The Importance of Identity Segmentation
Identity-based microsegmentation is an essential element of a zero trust security framework. It uses risk-based policies to restrict application and resource access based on workforce identities, with the ultimate aim of moving perimeter security closer to users as the last line of defense; thus reducing attack surfaces and protecting against advanced attacks like ransomware, credential harvesting, etc.
Improve visibility into applications and their network dependencies and enable teams to write security policies without needing to understand complex networking engineering. With granular identity verification, auditing who accessed what when is made easier – an essential requirement of compliance regulations such as GDPR, HIPAA and PCI DSS.
Last but not least, credential management is key in eliminating blind spots by ensuring no one can bypass security posture using exploitable or malicious credentials, thus cutting off attackers from spreading and furthering their attack across lateral movements. This helps reduce time to detection and containment – especially since on average it takes an average of 280 days for companies to detect and respond to breaches.
Reducing Cybersecurity Challenges
Organizations need to implement security best practices that focus on protecting each device or user on an individual basis, with identity-based microsegmentation becoming an effective alternative to physical or virtual perimeters with access restricted based on IP addresses, zones or users.

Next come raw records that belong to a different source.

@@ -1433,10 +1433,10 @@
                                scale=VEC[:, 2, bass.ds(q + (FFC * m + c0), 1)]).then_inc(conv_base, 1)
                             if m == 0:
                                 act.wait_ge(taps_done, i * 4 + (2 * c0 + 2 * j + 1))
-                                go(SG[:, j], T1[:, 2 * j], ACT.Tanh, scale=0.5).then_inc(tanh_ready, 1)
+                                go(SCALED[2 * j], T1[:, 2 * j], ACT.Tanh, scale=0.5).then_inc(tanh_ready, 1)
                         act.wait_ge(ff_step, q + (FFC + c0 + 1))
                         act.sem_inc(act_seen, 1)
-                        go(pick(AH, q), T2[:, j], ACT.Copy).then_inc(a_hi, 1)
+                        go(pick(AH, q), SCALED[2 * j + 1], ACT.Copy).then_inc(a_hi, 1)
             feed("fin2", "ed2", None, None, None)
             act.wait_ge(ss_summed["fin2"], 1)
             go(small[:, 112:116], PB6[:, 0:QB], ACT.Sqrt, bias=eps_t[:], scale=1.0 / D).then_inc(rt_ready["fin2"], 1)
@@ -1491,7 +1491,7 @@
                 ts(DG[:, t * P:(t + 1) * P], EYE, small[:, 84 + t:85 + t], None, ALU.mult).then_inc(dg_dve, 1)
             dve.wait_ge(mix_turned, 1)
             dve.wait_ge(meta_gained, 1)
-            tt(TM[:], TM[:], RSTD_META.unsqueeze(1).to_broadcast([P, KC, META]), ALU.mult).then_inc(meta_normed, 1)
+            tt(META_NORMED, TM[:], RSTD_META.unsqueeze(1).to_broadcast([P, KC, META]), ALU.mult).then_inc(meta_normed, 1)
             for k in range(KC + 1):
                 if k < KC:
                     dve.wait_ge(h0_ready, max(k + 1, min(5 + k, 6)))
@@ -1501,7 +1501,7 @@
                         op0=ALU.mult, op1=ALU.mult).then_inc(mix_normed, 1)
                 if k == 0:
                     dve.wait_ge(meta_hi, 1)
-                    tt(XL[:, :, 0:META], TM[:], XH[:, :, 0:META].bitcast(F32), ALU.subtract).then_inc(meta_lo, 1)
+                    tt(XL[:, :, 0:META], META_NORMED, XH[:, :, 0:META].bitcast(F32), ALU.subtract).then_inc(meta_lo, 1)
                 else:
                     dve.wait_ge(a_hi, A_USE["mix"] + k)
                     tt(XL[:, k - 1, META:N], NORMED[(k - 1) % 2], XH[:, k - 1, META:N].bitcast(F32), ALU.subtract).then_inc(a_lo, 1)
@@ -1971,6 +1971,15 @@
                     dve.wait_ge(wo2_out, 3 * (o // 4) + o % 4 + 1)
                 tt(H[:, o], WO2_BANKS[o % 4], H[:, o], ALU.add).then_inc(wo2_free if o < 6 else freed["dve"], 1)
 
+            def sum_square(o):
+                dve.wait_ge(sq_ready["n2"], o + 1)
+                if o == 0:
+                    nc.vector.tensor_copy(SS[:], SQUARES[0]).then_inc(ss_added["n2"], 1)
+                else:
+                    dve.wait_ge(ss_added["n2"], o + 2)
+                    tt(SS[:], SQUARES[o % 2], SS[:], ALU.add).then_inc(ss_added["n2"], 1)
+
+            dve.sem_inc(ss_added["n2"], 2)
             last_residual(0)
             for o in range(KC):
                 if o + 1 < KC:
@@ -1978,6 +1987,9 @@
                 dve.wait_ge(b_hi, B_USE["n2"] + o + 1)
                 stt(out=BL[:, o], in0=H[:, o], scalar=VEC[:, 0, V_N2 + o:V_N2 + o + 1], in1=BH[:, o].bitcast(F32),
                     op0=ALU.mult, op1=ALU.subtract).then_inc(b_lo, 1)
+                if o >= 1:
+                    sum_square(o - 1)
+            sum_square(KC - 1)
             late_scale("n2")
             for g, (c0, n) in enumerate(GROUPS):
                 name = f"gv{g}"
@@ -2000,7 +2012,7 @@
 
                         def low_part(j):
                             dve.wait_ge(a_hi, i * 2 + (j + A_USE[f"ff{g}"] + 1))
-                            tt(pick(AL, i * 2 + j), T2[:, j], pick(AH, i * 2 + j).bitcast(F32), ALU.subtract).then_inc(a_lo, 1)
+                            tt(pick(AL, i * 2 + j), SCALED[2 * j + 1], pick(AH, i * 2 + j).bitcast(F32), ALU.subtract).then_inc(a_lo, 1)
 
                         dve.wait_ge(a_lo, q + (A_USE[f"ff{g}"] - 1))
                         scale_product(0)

Identity-based microsegmentation gives IT and security teams visibility into their entire network environment, and allows them to reduce attack surfaces by restricting access to assets based on individual device or user characteristics, including risk-based multi-factor authentication (MFA).

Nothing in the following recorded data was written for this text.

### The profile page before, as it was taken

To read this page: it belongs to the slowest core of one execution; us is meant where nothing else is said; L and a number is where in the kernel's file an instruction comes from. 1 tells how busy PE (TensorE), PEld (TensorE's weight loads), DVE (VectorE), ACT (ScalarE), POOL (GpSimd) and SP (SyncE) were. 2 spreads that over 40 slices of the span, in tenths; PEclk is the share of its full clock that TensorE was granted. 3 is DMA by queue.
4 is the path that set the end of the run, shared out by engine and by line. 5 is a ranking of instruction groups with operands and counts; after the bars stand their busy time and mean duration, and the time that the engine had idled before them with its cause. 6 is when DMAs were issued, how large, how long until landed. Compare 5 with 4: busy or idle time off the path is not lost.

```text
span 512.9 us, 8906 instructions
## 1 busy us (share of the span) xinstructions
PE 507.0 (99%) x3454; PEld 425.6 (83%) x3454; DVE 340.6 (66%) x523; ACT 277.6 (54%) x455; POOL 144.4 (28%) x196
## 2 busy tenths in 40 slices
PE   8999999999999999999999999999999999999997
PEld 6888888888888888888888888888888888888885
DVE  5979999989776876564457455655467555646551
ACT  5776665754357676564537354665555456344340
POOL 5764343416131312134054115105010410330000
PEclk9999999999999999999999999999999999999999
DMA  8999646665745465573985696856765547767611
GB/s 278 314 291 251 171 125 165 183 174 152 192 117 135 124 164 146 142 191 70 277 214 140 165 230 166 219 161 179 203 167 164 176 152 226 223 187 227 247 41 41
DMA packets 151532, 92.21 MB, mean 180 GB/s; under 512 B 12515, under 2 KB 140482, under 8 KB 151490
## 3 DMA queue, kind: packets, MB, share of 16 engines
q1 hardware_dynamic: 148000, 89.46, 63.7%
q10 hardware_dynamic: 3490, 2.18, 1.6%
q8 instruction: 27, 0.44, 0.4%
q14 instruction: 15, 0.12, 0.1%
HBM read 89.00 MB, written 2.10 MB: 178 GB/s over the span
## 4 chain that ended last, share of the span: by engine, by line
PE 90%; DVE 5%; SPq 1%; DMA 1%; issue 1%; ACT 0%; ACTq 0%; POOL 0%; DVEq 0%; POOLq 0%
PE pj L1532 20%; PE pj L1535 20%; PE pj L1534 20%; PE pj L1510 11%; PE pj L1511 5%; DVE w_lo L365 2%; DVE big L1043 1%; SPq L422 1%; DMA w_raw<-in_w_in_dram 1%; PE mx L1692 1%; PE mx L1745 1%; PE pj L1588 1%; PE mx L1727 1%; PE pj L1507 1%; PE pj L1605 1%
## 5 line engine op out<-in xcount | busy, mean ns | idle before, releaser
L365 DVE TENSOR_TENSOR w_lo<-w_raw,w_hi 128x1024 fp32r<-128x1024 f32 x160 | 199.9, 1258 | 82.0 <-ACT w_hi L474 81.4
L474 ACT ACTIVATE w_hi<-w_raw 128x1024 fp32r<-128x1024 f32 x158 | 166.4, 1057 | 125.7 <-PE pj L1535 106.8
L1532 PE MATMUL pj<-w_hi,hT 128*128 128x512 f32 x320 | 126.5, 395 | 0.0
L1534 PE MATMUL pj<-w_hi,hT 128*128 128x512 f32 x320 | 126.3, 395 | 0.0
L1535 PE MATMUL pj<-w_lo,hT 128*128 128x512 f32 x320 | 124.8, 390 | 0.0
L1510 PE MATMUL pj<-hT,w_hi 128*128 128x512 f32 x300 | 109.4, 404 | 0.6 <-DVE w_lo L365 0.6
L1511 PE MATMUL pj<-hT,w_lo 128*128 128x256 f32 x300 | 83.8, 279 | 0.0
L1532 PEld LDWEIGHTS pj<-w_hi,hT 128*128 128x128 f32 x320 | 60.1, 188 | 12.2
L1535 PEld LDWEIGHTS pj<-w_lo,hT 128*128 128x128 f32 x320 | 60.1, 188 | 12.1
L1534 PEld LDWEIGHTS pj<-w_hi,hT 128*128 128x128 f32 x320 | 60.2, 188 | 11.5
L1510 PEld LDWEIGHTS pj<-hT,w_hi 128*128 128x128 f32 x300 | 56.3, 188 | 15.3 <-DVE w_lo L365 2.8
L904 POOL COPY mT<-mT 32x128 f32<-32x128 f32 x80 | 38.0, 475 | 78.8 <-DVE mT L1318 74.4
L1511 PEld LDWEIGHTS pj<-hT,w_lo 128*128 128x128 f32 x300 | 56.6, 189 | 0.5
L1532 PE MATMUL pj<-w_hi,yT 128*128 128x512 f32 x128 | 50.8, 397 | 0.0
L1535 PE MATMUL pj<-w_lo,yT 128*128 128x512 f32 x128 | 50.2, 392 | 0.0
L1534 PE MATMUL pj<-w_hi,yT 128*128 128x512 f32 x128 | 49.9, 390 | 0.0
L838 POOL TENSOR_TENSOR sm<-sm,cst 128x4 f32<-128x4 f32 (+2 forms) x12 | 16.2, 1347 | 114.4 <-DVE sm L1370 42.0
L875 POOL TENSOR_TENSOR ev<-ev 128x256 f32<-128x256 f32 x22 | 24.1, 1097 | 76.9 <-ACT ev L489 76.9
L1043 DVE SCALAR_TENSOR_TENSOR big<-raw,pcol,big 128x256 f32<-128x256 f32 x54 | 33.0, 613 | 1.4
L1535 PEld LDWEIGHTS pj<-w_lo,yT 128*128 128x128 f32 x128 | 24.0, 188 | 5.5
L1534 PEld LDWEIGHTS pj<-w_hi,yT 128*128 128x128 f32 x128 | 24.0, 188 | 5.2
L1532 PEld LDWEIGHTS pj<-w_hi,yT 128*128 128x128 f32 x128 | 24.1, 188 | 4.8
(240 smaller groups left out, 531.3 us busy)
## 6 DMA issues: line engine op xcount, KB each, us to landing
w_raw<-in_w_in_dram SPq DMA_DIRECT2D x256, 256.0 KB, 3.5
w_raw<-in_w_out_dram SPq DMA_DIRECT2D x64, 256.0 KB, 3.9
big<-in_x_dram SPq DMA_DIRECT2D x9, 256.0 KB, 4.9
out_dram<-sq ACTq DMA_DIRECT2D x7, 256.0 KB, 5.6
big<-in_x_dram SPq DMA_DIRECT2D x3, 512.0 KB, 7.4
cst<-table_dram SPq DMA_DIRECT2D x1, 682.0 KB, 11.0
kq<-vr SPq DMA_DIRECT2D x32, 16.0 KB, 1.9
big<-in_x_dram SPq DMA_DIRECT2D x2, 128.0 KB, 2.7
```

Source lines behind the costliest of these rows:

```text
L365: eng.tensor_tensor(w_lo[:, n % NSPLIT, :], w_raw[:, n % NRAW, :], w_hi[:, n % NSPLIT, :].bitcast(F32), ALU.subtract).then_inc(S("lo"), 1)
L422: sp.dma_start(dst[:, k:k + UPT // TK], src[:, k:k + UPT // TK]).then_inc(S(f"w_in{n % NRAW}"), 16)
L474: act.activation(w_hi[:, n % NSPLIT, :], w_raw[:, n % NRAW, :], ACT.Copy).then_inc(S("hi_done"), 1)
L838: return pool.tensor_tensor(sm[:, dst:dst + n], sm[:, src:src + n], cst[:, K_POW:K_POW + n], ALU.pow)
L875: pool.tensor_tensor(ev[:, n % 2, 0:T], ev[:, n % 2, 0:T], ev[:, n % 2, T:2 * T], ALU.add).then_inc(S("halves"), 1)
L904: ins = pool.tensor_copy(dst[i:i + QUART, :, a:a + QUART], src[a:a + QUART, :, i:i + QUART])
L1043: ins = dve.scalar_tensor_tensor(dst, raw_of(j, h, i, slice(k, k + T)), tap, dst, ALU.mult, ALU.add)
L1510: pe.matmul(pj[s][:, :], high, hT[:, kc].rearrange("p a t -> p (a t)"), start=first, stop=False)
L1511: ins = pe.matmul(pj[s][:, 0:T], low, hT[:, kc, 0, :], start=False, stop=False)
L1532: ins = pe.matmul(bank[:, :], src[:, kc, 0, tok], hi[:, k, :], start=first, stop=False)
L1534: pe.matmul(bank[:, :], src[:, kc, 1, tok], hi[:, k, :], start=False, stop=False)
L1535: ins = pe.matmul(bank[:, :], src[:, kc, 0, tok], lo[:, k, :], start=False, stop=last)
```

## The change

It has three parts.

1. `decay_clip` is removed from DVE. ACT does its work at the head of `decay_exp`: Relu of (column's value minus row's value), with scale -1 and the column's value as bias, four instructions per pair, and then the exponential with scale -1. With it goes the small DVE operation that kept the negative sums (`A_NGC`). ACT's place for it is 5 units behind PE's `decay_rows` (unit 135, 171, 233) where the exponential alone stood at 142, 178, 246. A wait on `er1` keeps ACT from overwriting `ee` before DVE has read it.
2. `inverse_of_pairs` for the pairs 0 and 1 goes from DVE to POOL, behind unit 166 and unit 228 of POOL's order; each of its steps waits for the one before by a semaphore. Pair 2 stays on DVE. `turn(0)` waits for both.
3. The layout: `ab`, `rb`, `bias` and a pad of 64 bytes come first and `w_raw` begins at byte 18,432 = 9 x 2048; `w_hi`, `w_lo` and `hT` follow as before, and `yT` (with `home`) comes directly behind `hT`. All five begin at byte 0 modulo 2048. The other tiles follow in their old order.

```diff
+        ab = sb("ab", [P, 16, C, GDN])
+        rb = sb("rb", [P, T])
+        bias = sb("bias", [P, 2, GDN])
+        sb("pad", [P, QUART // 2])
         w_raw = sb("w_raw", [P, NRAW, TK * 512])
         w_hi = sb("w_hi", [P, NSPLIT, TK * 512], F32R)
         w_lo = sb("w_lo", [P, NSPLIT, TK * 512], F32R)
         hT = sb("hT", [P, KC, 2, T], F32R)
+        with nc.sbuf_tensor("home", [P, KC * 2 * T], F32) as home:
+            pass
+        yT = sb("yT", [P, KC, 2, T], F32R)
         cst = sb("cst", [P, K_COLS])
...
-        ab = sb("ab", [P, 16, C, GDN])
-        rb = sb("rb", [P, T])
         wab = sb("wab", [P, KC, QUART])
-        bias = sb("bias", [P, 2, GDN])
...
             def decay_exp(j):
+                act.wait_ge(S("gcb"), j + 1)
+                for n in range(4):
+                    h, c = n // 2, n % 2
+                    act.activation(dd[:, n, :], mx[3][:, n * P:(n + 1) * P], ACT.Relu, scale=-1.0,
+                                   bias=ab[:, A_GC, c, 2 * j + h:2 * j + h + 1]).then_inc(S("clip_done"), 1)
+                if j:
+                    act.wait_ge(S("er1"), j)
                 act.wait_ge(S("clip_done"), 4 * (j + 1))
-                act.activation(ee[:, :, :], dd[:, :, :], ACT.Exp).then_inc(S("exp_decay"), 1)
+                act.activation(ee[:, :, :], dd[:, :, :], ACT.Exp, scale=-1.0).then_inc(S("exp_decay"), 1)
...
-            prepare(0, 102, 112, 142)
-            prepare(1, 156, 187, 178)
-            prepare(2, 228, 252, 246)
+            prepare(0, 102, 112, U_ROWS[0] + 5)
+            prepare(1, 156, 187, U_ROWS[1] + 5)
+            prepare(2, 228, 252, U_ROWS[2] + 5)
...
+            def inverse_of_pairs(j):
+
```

Identity-based microsegmentation also protects against man-in-the-middle attacks by verifying every connection is with its intended target, through real-time device and software identities such as SHA256 hashes or UUIDs. This enables IT and security personnel to prevent applications from communicating between each other to stop any lateral movement within an organization and only certain configurations of applications can access sensitive data – this provides a more secure alternative than firewall rules that allow attacks through without detection.
Final Thoughts
Network segmentation is not only an essential cybersecurity best practice but a requirement as well. It impedes ransomware attacks from spreading laterally across networks after breaching an individual endpoint device, and should be deployed alongside Zero Trust technology and other measures for an all-encompassing Zero Trust architecture.
Identity resolution is at the core of Zero Trust and microsegmentation strategies. Most off-the-shelf customer communication tools rely on one identifier (typically an email address hash) to create profiles across websites, mobile apps, cloud services and third party touch points; however this approach can be vulnerable since email addresses change with time.
IT teams that use an identity-based microsegmentation strategy can close more than 90% of pathways currently open without impacting desired traffic, significantly decreasing an attack surface. Now is not too late to add identity-based microsegmentation to their list of security projects for 2018, as this project can significantly enhance current tools while simultaneously increasing cybersecurity teams’ responsiveness against digital attacks.